Ever Flanigan has been listening to “A Prairie Home Companion” for years, so he says he wasn’t going to miss the opportunity to see storyteller Garrison Keillor live at Memorial Auditorium on Saturday.
Flanigan, 44, who listens to the public radio show weekly with his 14-year-old son, Jamie, said that he initially started tuning in because before cable television it was the most entertainment he could get.
“I’m a little nostalgic,” he said. “I like to listen and use my imagination, and I’m glad my son is doing the same.”
Keillor opened the show, as he always does, by singing “Tishomingo Blues.” As he began singing, a couple stood from their seats and danced in the aisle to the left of the stage.
He followed the song, as he does in most towns he visits, with one about the city he was in. This time he was singing that Bessie Smith owed her success as a blues singer to the miserable childhood she had in Chattanooga.
“It’s so beautiful to be heading for Atlanta or Nashville and en route you come across the city famous for the Choo Choo,” he sang.
Throughout the Summer Love 2011 show, 69-year-old Keillor told stories of the fictional Minnesota town Lake Wobegon and sang duets with Sara Watkins, formerly of the band Nickel Creek, focused on a theme of love and passion.

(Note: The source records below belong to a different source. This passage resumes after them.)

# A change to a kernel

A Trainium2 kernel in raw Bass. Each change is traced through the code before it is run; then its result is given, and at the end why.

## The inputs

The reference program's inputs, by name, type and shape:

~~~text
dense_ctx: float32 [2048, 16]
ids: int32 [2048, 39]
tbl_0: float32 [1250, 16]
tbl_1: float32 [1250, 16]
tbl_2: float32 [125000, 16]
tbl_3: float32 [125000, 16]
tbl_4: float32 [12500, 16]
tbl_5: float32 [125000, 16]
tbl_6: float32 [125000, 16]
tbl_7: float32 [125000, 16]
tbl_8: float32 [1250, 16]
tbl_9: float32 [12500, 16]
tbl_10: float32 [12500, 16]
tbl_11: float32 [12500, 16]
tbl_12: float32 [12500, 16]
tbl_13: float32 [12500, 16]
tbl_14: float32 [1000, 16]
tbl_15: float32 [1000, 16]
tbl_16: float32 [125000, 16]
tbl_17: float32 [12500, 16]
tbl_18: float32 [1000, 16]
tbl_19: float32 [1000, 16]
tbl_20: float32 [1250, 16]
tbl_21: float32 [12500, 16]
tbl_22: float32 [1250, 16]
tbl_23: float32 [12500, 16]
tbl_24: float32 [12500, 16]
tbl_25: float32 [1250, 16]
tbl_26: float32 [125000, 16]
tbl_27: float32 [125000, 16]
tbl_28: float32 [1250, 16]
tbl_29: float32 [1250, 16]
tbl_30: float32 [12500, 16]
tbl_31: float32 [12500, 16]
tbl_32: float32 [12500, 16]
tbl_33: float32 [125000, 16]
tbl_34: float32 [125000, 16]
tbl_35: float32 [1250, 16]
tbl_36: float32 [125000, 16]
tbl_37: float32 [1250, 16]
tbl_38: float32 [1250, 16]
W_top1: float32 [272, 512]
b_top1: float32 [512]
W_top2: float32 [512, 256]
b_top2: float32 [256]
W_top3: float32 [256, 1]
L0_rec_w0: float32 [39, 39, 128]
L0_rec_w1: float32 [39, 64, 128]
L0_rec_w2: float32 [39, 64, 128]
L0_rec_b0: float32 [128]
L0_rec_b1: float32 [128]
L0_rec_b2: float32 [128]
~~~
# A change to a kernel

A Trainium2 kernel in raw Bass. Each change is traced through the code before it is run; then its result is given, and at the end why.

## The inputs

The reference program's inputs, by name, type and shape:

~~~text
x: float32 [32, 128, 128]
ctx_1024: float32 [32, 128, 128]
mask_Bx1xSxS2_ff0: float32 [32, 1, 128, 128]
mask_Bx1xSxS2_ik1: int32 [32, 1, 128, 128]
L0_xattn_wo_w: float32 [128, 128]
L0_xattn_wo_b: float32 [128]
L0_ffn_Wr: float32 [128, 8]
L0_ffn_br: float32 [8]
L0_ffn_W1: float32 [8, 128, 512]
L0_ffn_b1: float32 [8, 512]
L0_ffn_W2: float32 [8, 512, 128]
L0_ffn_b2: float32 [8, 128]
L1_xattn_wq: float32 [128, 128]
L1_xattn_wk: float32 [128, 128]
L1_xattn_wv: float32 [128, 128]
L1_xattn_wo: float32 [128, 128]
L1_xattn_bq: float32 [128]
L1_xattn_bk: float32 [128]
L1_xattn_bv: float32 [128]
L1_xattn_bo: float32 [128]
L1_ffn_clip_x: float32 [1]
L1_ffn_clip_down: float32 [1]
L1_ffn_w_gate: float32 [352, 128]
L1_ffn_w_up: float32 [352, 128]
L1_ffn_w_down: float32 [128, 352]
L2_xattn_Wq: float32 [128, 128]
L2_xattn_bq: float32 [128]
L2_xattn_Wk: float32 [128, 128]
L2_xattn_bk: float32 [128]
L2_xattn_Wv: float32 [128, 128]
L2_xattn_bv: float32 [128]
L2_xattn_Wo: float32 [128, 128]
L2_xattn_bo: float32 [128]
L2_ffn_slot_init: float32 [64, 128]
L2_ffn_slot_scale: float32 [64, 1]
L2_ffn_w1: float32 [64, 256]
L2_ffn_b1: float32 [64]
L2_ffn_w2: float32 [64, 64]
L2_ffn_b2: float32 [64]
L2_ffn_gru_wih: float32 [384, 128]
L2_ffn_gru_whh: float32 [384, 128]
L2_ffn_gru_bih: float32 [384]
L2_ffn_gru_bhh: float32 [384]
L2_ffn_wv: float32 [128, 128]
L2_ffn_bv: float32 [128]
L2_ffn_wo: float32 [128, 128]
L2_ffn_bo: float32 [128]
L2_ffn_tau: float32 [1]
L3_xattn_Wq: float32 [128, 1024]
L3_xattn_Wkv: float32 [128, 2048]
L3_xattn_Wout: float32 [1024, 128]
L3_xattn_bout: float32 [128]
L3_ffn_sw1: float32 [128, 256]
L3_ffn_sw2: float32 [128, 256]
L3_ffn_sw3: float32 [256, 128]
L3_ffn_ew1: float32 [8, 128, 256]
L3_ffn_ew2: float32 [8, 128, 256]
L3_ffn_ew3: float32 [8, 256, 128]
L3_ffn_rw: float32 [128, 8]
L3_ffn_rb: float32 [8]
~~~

“Summer love, two of the most beautiful words in the English language,” he said, later adding, “Life is short. Summer is brief. You have to grasp it while you can.”
Lance Helms, who was given tickets to the show as a gift for his 41st birthday, came from Atlanta to see Keillor.
He said he’s going to ask for Keillor’s books for Christmas.
Marty Massengale said he bought tickets for the show because of its humor.
The show’s theme was the ecstasy and tragedy of love.
“Thanks to the unhappiness of [William Shakespeare’s] marriage,” Keillor said to laughter, “we have the plays, we have those love sonnets, none of which were written to her.”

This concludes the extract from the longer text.